Member of the National Assembly of Pakistan
- Incumbent
- Assumed office 29 February 2024
- Constituency: NA-43 Tank-cum-Dera Ismail Khan
- In office 25 September 2013 – 31 May 2018
- Constituency: NA-25 (D.I.Khan-Tank)

Personal details
- Born: Runwal, Tank District, Khyber Pakhtunkhwa, Pakistan
- Party: PTI (2013-2017; 2023-present)
- Other political affiliations: PMLN (2020–2023) PPP (2002-2013)

= Dawar Khan Kundi =

Pakistani politician

Dawar Khan Kundi is a Pakistani politician who is a member of the National Assembly of Pakistan since February 2024. He was also a member from September 2013 to May 2018.

== Early life and education ==
He was born into a politically active Pashtun family belonging to the Runwal village of Tank District. His father Amanullah Khan Kundi, who died in 2023, was a politician affiliated with Islamic Jamhoori Ittehad and later Pakistan People's Party politician and served as the provincial food minister. Dawar's brother Mustafa Kundi is a former district nazim Tank. He has two other brothers, Dilawar Khan Kundi and Abdullah Khan Kundi.

Dawar has done his Master's in Political Science from Gomal University, Dera Ismail Khan, his M.Phil in International Relations from the National Defence University, Islamabad and his Ph.D from the Area Study Centre for Africa, North and South America, Quaid-i-Azam University, Islamabad.

==Political career==
Kundi ran for the National Assembly from NA-25 (D.I.Khan-cum-Tank) as a candidate of the Pakistan Peoples Party (PPP) in the 2002 Pakistani general election, but was unsuccessful. He received 31,976 votes and lost the seat to Maulana Fazal-ur-Rehman, a candidate and the leader of Muttahida Majlis-e-Amal (MMA).

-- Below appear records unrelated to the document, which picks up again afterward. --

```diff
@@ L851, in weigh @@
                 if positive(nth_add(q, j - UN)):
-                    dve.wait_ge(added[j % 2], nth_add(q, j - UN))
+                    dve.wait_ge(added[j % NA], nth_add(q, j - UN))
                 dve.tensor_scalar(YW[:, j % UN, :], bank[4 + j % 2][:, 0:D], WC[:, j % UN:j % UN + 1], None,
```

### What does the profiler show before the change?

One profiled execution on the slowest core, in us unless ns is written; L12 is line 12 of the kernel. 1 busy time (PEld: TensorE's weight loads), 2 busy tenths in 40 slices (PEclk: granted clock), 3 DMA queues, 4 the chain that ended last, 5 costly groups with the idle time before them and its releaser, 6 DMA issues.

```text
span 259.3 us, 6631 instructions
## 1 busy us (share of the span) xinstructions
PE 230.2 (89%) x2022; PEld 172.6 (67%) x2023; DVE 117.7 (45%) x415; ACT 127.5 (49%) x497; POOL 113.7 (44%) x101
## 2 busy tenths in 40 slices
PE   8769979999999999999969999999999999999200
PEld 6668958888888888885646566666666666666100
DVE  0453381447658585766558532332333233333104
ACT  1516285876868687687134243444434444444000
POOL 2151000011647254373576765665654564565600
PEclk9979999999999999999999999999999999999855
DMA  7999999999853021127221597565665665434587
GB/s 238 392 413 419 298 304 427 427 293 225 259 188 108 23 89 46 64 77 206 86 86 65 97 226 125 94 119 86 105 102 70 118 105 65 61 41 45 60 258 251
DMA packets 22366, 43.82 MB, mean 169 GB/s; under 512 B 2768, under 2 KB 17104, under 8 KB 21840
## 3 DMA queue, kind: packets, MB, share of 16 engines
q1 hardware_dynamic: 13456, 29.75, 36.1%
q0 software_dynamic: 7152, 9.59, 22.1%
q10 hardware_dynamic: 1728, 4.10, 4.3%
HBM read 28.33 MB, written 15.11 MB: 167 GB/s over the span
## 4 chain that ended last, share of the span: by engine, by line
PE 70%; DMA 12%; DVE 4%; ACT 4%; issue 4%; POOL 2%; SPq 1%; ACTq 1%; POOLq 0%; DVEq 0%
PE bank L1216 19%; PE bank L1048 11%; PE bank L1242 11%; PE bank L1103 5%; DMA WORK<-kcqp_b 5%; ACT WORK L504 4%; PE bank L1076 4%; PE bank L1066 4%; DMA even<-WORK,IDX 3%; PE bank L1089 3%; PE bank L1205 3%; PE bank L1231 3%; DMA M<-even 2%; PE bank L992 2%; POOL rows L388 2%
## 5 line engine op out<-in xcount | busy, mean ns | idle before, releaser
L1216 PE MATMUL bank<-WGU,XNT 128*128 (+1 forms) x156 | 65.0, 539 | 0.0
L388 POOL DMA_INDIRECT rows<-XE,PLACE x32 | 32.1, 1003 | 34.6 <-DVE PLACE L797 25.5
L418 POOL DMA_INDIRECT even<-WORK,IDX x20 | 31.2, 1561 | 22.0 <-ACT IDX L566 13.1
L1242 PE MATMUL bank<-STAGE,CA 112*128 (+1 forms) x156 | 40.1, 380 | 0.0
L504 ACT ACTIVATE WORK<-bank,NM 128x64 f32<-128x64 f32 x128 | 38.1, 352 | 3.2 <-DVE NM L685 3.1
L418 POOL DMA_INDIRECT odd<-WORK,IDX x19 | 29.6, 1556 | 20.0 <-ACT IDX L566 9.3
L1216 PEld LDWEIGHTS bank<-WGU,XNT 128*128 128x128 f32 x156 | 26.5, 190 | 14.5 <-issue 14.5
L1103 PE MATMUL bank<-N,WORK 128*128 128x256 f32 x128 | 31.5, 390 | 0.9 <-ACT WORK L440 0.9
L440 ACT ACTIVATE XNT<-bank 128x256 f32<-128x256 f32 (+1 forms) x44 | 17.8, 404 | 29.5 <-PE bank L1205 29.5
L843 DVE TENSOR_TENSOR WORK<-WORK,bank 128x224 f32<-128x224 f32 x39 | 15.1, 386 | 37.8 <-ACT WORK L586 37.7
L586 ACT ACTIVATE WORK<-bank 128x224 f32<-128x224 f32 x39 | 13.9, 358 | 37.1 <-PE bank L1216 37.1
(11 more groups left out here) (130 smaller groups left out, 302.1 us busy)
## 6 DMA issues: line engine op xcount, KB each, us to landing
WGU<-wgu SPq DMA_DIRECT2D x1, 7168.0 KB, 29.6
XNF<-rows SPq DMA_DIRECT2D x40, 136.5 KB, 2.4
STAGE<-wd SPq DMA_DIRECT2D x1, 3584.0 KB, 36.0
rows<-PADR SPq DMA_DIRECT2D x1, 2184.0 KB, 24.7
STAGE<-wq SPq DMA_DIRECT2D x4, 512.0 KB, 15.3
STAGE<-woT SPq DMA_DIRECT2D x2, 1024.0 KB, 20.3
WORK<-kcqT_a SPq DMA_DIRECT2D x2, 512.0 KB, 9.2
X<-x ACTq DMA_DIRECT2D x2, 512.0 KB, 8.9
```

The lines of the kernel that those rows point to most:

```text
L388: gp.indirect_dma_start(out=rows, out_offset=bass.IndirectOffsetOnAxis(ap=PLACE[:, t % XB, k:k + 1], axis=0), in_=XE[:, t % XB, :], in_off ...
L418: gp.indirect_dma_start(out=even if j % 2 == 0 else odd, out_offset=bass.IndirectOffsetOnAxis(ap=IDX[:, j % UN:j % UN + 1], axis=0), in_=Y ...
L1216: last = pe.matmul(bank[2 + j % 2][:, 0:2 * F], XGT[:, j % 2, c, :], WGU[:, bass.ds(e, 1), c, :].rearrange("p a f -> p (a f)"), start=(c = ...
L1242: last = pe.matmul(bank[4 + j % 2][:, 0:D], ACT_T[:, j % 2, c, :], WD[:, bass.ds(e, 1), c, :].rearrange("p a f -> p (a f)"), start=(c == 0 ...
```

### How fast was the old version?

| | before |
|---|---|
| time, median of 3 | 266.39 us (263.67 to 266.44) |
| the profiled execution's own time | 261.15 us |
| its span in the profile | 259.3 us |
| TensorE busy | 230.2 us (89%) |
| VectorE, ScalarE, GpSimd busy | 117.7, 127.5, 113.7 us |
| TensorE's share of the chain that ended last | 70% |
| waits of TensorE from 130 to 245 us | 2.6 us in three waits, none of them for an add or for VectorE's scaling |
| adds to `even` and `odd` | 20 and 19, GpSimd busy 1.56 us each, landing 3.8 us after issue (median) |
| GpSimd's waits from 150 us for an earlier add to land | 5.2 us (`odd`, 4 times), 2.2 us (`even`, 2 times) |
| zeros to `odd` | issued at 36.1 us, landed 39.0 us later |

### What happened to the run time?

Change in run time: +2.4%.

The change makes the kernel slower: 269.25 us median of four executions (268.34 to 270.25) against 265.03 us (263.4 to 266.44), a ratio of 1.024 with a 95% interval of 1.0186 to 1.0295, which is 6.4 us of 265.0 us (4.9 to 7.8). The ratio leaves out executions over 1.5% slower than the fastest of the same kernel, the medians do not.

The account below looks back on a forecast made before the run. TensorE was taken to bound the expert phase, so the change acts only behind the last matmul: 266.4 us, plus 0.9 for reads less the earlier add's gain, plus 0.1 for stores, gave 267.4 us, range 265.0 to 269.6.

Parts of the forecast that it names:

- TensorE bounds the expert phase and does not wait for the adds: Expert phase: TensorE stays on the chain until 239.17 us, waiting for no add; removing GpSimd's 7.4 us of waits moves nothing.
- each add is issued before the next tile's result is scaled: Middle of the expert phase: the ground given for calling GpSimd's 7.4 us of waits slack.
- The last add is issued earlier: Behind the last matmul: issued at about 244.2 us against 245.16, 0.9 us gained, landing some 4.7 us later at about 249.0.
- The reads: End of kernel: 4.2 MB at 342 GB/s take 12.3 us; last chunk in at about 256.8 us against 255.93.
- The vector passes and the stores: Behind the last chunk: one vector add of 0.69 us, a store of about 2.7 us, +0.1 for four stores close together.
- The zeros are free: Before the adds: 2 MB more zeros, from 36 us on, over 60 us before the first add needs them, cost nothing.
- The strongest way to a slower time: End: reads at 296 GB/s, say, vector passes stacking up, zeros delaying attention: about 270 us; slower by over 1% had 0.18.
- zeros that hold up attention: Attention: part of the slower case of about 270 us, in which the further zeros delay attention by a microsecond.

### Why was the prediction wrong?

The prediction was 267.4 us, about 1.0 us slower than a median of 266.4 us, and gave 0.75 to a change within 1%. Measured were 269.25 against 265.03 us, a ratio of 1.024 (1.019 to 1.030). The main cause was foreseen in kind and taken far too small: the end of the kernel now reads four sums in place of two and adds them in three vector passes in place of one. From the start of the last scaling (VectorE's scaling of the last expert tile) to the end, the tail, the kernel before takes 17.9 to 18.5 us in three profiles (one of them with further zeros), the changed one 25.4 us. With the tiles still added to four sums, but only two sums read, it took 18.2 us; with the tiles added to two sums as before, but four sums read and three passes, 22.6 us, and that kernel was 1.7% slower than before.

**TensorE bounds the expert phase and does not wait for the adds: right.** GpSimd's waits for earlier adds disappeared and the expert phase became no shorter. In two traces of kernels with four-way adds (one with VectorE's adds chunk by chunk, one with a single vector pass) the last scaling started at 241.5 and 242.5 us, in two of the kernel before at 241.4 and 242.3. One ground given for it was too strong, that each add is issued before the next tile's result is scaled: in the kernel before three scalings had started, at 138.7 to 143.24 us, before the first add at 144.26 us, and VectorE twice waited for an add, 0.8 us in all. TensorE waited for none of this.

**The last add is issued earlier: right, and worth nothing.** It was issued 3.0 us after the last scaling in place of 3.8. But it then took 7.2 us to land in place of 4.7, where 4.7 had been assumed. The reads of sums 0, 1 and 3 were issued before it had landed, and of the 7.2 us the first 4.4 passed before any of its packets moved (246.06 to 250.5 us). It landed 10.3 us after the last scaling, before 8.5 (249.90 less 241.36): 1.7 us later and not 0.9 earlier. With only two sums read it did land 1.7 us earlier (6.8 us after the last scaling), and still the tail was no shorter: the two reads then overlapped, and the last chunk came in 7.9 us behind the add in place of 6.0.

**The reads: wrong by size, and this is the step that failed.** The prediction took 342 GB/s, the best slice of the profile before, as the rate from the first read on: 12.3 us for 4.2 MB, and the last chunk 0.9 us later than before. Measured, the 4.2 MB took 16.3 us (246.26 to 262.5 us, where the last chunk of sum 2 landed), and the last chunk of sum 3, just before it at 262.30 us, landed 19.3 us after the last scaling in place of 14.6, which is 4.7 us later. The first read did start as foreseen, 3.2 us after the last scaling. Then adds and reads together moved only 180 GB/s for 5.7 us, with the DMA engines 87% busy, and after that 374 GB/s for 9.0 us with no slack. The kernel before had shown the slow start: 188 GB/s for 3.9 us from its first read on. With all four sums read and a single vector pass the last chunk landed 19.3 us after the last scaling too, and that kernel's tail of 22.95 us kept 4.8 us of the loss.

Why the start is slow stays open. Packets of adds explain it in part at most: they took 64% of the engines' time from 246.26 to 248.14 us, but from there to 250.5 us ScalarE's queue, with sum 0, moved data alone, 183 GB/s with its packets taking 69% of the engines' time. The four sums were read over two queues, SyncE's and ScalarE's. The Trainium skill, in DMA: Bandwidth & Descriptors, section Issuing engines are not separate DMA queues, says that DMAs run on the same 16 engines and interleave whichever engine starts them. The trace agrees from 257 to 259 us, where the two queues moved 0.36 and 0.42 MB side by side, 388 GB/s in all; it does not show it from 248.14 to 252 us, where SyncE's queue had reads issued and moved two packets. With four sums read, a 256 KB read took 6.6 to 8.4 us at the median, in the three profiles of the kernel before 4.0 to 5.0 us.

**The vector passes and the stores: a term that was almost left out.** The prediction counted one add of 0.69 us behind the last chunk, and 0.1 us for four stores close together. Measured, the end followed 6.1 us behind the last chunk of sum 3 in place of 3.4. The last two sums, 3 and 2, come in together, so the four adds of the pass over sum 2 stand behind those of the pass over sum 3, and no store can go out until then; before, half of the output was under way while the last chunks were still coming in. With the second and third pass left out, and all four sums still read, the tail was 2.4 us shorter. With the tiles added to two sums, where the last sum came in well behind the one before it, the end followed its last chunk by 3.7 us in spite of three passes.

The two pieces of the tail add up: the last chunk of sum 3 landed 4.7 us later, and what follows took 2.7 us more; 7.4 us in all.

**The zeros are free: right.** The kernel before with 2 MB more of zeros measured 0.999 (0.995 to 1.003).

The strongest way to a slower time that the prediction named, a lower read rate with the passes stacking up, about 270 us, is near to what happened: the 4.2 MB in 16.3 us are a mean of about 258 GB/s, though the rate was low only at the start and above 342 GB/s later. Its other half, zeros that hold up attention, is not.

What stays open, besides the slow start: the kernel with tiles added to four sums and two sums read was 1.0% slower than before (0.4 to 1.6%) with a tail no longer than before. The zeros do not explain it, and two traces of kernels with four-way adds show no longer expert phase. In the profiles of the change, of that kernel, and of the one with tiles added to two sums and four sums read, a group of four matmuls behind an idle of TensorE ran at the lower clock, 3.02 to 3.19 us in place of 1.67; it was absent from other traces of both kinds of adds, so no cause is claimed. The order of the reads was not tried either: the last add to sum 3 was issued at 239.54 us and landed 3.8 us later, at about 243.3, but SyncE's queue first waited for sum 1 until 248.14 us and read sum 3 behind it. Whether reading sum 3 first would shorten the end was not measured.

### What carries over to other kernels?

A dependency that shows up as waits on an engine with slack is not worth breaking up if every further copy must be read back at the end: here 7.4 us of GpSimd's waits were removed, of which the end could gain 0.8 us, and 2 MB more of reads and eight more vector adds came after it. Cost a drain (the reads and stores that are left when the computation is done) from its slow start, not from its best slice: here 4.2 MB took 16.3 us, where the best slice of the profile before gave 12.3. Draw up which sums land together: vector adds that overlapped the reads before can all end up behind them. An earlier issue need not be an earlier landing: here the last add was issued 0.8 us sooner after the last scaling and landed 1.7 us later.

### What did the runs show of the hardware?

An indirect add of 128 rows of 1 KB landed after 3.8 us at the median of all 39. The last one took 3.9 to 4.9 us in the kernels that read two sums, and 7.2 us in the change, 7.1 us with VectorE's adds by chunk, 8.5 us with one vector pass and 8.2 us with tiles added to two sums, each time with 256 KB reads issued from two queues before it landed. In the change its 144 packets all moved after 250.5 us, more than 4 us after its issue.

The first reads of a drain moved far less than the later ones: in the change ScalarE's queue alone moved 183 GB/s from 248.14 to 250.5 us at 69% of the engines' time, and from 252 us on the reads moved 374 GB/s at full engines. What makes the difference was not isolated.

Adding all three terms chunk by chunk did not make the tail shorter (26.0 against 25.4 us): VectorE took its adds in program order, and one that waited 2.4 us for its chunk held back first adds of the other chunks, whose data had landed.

He ran for the same seat as a PPP candidate in the 2008 Pakistani general election, but was unsuccessful once again, receiving 39,450 votes and losing the seat to Atta-ur-Rehman, a candidate of MMA.

Kundi ran for the same seat once more, this time as a candidate of Pakistan Tehreek-e-Insaf (PTI) in the 2013 Pakistani general election but was unsuccessful. He received 47,543 votes and lost the seat to Maulana Fazal-ur-Rehman, who was contesting as a candidate of Jamiat Ulema-e-Islam (F) (JUI(F)). Fazal-ur-Rehman later vacated the seat in order to retain the seat he had won in his home constituency, NA-24 (D.I.Khan).

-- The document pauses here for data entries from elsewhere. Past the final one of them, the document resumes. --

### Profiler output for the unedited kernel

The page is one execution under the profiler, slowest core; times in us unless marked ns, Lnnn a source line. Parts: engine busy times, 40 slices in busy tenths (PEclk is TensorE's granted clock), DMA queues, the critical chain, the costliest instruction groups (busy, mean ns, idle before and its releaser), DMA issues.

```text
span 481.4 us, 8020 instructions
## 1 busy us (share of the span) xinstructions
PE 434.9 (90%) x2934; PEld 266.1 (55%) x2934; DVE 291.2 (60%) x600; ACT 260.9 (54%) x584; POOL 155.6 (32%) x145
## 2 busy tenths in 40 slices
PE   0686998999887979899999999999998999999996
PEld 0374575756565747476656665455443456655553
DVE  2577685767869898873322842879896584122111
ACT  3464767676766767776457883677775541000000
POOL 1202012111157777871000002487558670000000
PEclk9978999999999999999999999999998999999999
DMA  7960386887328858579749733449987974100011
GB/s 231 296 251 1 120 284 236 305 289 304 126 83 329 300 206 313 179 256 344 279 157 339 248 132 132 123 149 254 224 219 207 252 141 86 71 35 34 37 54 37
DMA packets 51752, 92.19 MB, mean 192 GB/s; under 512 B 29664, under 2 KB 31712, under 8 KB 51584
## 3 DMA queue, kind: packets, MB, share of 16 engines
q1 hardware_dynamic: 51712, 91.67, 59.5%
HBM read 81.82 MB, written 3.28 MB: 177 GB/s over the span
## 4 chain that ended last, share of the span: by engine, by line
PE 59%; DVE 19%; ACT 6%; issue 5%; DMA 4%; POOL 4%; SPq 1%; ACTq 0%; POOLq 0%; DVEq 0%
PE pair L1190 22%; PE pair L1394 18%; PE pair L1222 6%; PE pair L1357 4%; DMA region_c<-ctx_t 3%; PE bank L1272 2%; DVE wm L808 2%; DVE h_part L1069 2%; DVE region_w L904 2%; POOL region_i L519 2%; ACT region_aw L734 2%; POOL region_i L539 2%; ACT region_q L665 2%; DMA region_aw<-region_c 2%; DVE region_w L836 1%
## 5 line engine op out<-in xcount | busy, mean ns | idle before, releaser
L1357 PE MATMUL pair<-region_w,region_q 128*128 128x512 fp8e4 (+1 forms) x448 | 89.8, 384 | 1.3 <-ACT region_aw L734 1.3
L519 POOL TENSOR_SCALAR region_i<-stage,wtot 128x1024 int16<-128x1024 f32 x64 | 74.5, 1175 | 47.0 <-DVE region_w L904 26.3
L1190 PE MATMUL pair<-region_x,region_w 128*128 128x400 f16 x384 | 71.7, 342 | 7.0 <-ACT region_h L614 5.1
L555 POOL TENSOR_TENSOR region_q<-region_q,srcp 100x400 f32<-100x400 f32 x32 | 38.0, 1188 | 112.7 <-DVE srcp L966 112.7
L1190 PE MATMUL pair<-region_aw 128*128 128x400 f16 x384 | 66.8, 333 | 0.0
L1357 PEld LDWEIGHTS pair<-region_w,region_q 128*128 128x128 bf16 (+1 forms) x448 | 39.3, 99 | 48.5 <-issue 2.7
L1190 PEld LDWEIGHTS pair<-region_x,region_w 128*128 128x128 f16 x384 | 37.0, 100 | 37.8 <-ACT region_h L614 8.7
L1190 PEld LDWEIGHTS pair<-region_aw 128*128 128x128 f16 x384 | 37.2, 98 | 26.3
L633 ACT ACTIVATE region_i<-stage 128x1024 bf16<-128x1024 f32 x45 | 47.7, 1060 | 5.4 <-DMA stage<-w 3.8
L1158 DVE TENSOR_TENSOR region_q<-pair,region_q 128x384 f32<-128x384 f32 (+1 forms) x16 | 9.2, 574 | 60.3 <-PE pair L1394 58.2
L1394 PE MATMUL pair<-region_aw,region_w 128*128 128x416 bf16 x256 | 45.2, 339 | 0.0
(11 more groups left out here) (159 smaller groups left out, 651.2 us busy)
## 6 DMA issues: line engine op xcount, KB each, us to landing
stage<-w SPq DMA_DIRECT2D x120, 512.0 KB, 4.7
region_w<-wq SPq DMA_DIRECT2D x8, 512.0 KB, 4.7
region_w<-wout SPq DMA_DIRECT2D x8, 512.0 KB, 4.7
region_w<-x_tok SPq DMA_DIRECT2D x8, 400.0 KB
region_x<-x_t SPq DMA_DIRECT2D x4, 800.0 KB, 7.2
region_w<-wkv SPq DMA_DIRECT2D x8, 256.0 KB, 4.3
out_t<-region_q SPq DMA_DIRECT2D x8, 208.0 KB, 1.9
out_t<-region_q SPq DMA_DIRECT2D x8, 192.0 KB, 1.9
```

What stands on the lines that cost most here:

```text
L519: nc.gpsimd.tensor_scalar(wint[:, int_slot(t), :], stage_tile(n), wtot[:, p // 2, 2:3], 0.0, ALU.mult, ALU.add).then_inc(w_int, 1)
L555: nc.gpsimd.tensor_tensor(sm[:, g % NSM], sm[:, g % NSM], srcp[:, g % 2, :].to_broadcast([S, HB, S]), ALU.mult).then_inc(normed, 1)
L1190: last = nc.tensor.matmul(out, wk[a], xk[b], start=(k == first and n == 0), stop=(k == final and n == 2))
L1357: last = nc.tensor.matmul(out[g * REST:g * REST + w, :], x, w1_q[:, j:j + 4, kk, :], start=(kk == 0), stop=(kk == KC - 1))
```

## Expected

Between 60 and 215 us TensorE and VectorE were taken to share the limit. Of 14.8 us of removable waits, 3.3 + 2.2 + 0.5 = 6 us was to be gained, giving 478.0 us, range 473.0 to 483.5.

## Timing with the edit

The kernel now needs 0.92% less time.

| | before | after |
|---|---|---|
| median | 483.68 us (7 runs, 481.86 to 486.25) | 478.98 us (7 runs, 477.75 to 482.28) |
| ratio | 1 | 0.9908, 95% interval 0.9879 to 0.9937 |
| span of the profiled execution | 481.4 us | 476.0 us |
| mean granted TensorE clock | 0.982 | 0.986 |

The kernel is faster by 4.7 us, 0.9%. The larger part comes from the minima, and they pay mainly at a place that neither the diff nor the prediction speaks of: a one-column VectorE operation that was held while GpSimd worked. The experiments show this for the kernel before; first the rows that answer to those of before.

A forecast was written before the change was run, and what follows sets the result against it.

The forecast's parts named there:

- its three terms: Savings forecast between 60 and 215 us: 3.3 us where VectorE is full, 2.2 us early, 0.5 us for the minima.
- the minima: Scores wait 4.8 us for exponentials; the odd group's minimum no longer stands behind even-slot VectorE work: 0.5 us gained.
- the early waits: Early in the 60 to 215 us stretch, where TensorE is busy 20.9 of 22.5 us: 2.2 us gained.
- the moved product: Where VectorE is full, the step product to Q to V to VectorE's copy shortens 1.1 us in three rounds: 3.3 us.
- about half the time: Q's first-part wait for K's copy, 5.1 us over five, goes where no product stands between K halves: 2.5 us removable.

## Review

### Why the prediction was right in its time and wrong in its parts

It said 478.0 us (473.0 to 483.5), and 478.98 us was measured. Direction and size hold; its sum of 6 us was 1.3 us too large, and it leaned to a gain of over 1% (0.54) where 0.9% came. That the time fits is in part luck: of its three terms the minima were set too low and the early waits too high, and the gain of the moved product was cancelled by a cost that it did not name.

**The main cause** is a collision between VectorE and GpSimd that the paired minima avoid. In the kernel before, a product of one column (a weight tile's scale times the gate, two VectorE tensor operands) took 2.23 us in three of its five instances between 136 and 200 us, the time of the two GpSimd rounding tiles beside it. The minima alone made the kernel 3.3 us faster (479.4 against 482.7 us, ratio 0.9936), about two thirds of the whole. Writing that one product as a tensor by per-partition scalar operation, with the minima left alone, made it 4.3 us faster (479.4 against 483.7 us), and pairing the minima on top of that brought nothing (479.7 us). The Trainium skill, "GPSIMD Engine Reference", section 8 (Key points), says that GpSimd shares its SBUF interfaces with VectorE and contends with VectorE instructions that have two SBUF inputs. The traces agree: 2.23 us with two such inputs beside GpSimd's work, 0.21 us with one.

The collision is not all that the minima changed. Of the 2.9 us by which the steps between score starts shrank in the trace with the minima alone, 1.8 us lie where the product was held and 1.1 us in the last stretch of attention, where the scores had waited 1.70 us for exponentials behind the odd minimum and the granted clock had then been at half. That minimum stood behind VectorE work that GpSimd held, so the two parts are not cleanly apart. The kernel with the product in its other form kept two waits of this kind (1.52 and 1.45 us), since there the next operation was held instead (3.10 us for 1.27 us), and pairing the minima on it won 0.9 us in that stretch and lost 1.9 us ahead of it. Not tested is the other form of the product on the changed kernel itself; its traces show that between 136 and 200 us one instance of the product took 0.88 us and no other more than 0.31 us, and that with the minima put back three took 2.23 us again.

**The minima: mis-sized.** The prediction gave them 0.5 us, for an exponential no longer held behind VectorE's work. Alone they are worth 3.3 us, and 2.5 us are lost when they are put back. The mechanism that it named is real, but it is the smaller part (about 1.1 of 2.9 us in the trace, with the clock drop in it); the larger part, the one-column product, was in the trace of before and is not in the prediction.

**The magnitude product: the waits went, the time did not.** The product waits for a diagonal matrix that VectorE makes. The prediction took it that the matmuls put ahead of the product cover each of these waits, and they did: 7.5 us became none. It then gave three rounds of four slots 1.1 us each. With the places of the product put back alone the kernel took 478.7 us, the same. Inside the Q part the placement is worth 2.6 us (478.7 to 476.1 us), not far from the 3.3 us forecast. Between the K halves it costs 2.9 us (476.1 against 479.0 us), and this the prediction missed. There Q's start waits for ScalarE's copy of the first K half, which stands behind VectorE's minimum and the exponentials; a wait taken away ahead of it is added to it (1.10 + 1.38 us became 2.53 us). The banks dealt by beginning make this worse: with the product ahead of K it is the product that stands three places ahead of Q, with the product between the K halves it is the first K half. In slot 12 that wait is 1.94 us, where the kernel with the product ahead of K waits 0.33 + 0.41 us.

Kundi finally won the constituency as a PTI candidate in the ensuing by-election held in September 2013. He received 64,218 votes and defeated Asad Mehmood, a candidate of JUI(F).

In 2017, he was expelled from the PTI for violating the party's code of conduct, as he criticized the party's policies and select individuals such as Ali Amin Gandapur.

He was the only MNA who voted against the constitutional amendment bill for FATA-KP merger in May 2018.

He ran for the National Assembly from NA-37 Tank as an independent candidate in the 2018 Pakistani general election, but was unsuccessful. He received 13,567 votes and was defeated by Asad Mehmood, a candidate of MMA.

On 12 March 2020, he joined the Pakistan Muslim League (N) (PML(N)) and was made the provincial senior vice president of the party.

On 21 November 2023, he left the PML(N) and officially re-joined the PTI.

In the 2024 Pakistani general election, he was re-elected to the National Assembly as a PTI-affiliated independent candidate from NA-43 Tank-cum-Dera Ismail Khan. He received 64,575 votes and defeated Asad Mehmood, a candidate of the JUI(F). He, like all the other winning PTI-affiliated independent candidates, later joined the Sunni Ittehad Council (SIC).